Un escenario casi desnudo evidencia el propósito del director de “decir más con menos” y en él cobran vida múltiple cinco estructuras metálicas que, como es ya característico en este grupo, se transforman en camas, camillas, jaulas, roperos, conductos o andamios. La iluminación, el sonido y la música se suman para subrayar o contrastar las situaciones dramáticas que construyen los diálogos poco profusos, hechos de silencios, gritos, juegos de palabras, repeticiones y frases hechas. Finalmente, es la gran expresividad del elenco la que permite sumar la gestualidad y el movimiento escénico, de diseño coreográfico por momentos, para plasmar un teatro de imágenes que subyugan al servicio de un texto que conmueve.
mariniA diferencia de la escasa difusión que tuvo ésta como el resto de las visitas bianuales de La Zaranda, el nuevo espectáculo protagónico de la prestigiosa Marilú Marini –en cartel hasta mediados de noviembre– ocupa amplio espacio en los medios, poniendo así de relieve penosamente los distintos modos de gestionar los eventos culturales por parte del Estado y los privados.

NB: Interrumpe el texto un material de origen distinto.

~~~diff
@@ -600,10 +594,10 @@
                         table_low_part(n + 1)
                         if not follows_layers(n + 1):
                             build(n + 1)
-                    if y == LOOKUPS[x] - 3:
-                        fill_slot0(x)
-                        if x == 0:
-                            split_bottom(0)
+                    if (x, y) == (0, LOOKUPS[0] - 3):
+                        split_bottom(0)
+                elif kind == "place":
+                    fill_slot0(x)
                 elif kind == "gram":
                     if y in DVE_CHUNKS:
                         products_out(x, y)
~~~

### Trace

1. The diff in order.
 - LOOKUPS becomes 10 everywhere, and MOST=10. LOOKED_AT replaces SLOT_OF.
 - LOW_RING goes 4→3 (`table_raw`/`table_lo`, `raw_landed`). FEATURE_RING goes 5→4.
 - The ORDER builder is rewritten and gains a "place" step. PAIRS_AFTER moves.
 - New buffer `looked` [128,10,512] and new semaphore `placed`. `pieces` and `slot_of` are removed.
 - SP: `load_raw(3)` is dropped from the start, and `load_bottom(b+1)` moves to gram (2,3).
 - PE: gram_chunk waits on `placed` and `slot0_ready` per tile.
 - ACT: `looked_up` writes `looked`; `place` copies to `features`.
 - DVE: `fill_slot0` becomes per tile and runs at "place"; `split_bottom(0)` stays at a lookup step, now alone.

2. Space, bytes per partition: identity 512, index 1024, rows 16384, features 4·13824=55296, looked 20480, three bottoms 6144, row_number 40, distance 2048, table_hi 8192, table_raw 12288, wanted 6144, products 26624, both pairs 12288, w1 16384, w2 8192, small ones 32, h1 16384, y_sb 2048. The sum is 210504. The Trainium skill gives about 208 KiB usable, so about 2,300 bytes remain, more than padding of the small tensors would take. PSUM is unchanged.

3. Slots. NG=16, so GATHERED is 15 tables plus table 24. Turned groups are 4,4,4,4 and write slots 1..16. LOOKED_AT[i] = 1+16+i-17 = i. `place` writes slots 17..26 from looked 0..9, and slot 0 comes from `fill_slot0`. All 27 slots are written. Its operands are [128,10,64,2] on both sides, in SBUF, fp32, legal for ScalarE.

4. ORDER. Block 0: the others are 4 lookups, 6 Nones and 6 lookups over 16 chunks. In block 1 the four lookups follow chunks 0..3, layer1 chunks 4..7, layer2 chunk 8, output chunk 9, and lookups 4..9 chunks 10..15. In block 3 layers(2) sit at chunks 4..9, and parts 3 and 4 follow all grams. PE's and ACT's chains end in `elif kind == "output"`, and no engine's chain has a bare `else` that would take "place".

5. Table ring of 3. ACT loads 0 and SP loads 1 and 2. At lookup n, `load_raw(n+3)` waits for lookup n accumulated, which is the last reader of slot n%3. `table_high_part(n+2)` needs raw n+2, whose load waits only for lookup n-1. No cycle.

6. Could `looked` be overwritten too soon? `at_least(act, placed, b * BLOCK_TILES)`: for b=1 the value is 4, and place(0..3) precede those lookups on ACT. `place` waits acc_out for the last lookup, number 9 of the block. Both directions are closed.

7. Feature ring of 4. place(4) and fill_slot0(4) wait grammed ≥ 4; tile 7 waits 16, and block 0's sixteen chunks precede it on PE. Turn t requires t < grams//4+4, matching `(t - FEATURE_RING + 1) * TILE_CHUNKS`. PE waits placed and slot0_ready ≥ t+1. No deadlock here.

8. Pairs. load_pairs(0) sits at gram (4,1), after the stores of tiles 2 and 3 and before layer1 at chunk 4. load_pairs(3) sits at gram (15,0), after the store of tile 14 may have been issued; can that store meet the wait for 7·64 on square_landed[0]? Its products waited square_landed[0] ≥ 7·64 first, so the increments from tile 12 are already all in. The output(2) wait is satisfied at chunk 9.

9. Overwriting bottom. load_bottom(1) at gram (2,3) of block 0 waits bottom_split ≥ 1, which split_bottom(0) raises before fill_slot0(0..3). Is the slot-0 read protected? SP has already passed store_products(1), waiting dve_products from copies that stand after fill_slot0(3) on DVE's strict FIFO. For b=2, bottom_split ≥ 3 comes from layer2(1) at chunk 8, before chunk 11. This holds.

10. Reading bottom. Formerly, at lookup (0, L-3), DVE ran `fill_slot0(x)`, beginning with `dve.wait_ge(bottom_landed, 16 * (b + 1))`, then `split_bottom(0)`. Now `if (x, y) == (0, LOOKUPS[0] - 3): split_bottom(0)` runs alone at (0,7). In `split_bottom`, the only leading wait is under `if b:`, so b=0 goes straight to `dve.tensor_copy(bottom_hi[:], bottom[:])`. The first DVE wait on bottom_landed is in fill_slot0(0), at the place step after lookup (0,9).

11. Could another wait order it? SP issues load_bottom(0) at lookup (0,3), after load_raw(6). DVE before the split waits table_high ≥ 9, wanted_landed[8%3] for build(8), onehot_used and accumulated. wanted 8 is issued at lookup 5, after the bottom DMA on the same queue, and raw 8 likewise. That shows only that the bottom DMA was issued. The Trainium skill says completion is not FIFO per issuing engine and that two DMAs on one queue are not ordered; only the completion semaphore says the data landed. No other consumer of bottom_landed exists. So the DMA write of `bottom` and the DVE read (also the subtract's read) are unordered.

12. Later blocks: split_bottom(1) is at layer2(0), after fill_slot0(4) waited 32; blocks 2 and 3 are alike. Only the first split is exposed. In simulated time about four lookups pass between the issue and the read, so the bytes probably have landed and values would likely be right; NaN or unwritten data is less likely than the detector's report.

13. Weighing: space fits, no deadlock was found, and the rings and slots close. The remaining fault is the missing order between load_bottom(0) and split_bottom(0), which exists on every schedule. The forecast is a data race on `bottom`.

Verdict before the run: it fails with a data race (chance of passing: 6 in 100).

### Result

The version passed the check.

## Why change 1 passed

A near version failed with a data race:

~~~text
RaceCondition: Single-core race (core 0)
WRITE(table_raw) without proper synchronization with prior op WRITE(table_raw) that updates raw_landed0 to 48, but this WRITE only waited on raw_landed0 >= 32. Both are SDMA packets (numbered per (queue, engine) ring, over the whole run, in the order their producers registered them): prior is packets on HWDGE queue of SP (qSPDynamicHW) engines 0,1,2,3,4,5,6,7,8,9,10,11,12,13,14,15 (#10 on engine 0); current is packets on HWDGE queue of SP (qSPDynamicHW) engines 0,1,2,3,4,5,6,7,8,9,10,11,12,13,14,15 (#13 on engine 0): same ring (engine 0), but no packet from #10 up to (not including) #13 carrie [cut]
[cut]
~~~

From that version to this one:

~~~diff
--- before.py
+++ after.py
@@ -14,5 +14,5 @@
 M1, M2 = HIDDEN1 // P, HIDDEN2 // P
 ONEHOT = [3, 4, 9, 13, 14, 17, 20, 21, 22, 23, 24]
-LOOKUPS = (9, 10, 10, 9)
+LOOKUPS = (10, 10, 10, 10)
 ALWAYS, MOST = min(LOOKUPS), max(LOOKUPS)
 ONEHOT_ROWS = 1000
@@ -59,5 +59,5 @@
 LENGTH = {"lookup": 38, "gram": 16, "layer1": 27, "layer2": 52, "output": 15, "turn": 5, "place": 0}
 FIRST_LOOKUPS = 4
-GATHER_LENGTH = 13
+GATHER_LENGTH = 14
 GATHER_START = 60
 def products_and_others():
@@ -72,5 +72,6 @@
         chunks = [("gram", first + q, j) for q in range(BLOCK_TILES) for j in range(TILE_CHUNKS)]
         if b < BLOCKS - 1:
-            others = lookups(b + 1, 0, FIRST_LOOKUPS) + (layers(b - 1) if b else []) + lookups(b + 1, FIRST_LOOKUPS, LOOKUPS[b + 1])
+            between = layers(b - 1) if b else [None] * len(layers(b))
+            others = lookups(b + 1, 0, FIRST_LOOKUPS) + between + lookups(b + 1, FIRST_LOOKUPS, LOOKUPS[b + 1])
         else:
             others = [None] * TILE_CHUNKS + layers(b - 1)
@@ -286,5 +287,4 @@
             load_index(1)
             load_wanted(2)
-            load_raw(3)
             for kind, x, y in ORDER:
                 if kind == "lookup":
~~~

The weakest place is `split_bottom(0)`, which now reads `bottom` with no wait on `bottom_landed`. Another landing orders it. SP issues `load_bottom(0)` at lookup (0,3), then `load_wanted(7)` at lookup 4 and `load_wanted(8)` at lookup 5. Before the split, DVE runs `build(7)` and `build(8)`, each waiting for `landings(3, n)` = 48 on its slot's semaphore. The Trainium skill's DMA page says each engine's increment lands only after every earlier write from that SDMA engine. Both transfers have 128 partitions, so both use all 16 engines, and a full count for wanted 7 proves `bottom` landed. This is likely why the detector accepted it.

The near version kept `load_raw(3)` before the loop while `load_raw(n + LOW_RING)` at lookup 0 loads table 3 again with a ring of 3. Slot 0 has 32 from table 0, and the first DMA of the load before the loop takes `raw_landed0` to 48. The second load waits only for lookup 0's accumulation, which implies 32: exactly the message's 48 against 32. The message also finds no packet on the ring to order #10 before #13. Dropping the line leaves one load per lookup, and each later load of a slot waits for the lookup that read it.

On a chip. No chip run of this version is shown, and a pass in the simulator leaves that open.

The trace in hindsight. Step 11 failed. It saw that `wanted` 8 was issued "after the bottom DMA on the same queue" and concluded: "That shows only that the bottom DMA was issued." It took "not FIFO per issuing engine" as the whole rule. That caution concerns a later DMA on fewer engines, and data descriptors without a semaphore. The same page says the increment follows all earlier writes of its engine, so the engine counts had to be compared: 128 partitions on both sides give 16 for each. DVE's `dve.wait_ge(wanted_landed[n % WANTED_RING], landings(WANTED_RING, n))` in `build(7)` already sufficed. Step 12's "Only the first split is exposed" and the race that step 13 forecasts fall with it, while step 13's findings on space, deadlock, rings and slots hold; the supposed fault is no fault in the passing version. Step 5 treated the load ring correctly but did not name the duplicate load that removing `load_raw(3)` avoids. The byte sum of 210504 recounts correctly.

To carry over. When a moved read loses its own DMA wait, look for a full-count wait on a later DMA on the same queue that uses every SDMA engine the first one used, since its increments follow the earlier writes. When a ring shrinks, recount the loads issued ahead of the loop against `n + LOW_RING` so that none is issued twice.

No sólo es un texto de autor argentino –Santiago Loza– el que convoca a Marilú Marini a la escena sino que además se gestó con la participación del director –el experimentado Alejandro Tantanian– y la complicidad de la propia actriz, admirada por ambos. Lo que nos proponen los tres es un viaje –“sencillo y misterioso”, en opinión del autor– por los meandros de los pensamientos de una madre que espera el reencuentro con el hijo, que regresa con su pareja homosexual y de color, después de tres años de alejamiento.
Mediante un monólogo de poco más de una hora, en el que se insertan las cinco canciones a las que alude el título, una mujer –compendio de tantas– desanda su pasado reciente y lejano, a la vez que anticipa las posibles derivaciones de la esperada y temida visita. Este buceo introspectivo que realiza la protagonista, y en el que se alternan abruptamente pasajes de humor con otros de tenso dramatismo, le permiten reconocerse y aceptarse desde sus miedos y sus frustraciones pero también desde sus deseos y afectos. Es en esa aceptación amorosa de sí misma y del otro que la protagonista encuentra su felicidad; de allí que el espectáculo se cierre con la canción “Te quiero”, de José Luis Perales, cantada al unísono por ella y el hijo, personaje silente –a excepción de las canciones que entona– porque corporiza las ensoñaciones y pensamientos de la madre.
El espacio escénico, diseñado por Oria Puppo al igual que el vestuario, se construye sintética y simbólicamente: un mismo dibujo une al empapelado con el tapizado de las sillas y el vestido de la protagonista, sugiriendo la uniformidad impuesta por la costumbre y la voz propia silenciada. La iluminación y los efectos sonoros obtenidos del piano por el director musical Diego Penelas, refuerzan la atmósfera que Marilú Marini genera por sí misma mediante el expresivo manejo de los silencios y de la modulación su voz –cambios de tono, de ritmo y de timbre– y la gestualidad de su cuerpo, especialmente la cara y las manos. Ignacio Monna canta entonadamente la selección de canciones que lo unen a la madre. En rigor, el “milagro de comunión” que es el teatro, como bien dice Tantanian, comienza y termina con Marilú Marini recreando el personaje de Loza, con un texto que fluye sin alcanzar excesivas honduras pero con un estilo que oscila entre lo poético y un hiperrealismo minuciosamente descriptivo que sólo una grande de la escena como ella puede sostener.